La académica Jo-Marie Burt, investigadora de los casos de crímenes de lesa humanidad en Perú, también resalta la extradición del militar, al señalar “que vuelve a nacer la posibilidad de hacer justicia en éste y en tantos otros casos donde los familiares han estado esperando por años”.

“A pesar de que han habido algunos avances importantes respecto de las investigaciones sobre las violaciones de los derechos humanos perpetradas en Perú, como la condena a 25 años al expresidente Fujimori, la gran mayoría de estos casos permanece aún en la impunidad absoluta”, recuerda ante IPS la también asesora de la Oficina en Washington para Asuntos Latinoamericanos.

El proceso judicial contra los responsables de la matanza de Accomarca, que involucra a 29 altos mandos militares y soldados, inició el 18 de noviembre de 2010, y la extradición es un punto a favor en las actuaciones.

Pero traer a Hurtado ante los estrados peruanos no fue fácil. Implicó el esfuerzo por parte de la defensa de los familiares de las víctimas, que recibieron el apoyo de organizaciones no gubernamentales, como el Centro de Justicia y Responsabilidad (CJA, por su sigla en inglés).

En 2007 el CJA, en representación de los sobrevivientes de Accomarca, interpuso una demanda civil por crímenes de guerra, tortura y crímenes de lesa humanidad contra Hurtado. Al año siguiente éste fue condenado a pagar una indemnización de 37 millones de dólares.
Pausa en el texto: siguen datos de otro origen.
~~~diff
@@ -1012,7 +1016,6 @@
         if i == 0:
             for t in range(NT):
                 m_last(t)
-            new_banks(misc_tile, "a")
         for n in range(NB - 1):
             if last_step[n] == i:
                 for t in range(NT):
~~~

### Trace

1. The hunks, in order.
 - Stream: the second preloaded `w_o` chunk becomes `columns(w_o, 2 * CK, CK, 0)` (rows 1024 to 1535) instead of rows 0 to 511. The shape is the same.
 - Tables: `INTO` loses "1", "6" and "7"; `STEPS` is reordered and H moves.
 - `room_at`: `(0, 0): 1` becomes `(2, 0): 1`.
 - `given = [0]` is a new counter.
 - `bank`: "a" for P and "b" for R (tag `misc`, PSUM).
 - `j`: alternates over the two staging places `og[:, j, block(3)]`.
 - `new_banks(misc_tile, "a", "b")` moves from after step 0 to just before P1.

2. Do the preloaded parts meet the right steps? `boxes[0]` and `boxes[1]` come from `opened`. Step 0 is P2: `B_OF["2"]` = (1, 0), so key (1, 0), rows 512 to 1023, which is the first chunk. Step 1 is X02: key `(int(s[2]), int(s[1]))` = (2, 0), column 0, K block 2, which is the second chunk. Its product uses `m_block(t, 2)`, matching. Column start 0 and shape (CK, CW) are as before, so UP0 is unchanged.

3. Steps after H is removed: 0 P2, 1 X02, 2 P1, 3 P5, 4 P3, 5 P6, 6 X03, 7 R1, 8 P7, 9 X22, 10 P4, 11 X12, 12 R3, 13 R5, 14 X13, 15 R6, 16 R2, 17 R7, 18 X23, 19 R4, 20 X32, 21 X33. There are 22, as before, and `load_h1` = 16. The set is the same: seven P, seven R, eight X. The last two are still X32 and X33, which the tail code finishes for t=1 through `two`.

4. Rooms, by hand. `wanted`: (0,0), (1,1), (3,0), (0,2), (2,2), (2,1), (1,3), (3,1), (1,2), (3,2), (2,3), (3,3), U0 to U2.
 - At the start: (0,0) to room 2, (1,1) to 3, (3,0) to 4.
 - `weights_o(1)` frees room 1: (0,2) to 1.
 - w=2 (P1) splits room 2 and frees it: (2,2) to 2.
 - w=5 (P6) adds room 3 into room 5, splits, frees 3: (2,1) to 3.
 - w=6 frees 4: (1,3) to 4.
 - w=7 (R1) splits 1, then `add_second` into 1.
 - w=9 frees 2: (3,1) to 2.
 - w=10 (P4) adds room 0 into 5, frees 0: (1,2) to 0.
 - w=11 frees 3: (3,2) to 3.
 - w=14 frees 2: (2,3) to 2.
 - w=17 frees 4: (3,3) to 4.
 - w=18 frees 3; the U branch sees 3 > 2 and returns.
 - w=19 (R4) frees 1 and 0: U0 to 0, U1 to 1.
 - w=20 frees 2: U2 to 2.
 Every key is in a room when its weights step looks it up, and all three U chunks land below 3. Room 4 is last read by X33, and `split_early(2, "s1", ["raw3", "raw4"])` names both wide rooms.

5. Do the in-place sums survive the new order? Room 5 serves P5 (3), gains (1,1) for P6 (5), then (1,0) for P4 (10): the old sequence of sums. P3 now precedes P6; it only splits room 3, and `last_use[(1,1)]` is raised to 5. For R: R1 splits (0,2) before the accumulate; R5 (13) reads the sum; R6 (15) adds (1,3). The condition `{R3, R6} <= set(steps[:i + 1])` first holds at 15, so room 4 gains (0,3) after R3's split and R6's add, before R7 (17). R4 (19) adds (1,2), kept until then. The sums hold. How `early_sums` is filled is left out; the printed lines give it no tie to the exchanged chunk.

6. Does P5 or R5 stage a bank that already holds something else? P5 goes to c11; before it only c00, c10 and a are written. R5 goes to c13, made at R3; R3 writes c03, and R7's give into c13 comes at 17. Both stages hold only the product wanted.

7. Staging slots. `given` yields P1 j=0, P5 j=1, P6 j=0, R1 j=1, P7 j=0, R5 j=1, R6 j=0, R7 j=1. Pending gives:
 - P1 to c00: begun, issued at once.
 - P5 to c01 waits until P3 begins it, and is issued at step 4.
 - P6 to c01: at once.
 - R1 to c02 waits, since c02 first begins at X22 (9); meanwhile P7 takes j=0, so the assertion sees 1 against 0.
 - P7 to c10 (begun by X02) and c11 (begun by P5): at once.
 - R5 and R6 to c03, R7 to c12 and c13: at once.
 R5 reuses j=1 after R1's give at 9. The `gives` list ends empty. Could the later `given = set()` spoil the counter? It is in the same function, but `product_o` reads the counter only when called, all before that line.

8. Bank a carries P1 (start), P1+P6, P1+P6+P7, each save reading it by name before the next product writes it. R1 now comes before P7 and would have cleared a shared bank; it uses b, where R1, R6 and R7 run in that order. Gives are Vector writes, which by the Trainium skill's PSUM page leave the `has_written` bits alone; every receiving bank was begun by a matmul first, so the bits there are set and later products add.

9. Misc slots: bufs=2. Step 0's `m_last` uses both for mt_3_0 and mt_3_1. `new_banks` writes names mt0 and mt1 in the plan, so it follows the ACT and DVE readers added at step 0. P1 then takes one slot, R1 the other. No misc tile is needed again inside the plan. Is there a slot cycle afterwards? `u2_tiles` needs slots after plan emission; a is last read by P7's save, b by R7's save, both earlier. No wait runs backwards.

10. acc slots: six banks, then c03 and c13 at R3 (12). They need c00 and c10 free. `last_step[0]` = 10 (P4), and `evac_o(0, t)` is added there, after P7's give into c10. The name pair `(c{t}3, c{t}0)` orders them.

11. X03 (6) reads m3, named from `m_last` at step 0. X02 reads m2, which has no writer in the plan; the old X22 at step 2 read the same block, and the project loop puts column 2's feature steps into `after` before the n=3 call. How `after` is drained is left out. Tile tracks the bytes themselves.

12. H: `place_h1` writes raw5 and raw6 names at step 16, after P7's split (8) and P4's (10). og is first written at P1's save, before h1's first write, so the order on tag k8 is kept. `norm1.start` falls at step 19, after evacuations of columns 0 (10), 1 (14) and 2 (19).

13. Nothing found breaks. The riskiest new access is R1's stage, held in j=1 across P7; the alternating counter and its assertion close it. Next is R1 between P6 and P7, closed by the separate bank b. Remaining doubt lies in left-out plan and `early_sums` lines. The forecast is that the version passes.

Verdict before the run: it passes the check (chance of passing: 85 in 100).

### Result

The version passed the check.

“La extradición de Hurtado es una clara demostración de que la justicia está cada vez más globalizada, y que hay cada vez menos tolerancia para los perpetradores de crímenes contra la humanidad”, comenta Burt.

“Los tribunales internacionales para la antigua Yugoslavia y Ruanda, la creación de la Corte Penal Internacional son algunos ejemplos de cómo se afirma en el mundo la necesidad de investigar esos crímenes y sancionar a los responsables”, observa.

Para esta investigadora, “la extradición de Hurtado es una señal de que ya no hay casi ningún refugio en el mundo para quienes violan los derechos humanos, pues tarde o temprano tendrán que enfrentar a la justicia”.

Por eso Celestino Baldeón Chuchón se manifiesta conforme: “Vamos a asistir al juicio de Hurtado para vigilar que se le aplique todo el peso de la ley, no por venganza sino para que no se vuelva a repetir el espantoso crimen que cometió ese hombre”, expresa.